■ **Task objective**
Say how many lines of the listing below include "nothing". Write only that number.

■ **The data**
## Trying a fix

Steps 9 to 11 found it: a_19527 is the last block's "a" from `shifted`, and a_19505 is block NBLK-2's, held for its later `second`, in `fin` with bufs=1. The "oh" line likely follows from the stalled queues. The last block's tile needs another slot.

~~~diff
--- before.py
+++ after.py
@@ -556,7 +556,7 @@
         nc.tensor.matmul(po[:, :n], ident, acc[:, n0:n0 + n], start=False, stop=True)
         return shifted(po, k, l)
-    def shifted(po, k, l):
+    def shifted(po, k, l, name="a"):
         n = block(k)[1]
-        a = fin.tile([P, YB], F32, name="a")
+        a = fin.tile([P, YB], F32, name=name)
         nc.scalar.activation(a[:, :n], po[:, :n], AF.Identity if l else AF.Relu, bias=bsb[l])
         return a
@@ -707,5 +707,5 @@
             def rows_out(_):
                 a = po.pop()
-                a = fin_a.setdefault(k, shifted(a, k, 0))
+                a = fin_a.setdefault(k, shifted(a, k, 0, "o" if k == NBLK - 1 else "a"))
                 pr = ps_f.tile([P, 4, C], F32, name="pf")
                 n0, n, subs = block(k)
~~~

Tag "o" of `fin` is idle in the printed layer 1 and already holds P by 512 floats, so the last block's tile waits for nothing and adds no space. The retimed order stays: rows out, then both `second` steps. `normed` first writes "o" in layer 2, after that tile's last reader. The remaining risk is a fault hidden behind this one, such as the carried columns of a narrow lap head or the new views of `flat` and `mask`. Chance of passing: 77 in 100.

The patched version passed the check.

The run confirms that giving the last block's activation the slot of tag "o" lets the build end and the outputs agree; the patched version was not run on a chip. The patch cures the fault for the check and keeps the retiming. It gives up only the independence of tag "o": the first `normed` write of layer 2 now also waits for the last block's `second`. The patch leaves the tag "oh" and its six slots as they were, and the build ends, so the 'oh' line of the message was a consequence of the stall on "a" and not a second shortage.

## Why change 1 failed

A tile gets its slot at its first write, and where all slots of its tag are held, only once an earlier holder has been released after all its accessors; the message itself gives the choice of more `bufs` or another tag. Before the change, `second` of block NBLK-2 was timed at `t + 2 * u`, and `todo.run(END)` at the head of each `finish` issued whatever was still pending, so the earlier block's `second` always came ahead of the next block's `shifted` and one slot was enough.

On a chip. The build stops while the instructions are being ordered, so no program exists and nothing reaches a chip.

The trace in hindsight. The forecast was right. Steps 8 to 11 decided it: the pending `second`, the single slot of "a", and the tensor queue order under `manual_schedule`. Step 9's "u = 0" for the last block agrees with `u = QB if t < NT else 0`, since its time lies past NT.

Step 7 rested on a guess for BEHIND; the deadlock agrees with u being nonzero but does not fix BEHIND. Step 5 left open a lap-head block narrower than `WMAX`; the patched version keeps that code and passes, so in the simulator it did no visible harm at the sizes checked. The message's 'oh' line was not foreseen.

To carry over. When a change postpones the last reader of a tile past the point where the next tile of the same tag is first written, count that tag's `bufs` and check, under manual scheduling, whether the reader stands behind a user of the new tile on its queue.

■ **Task response**
2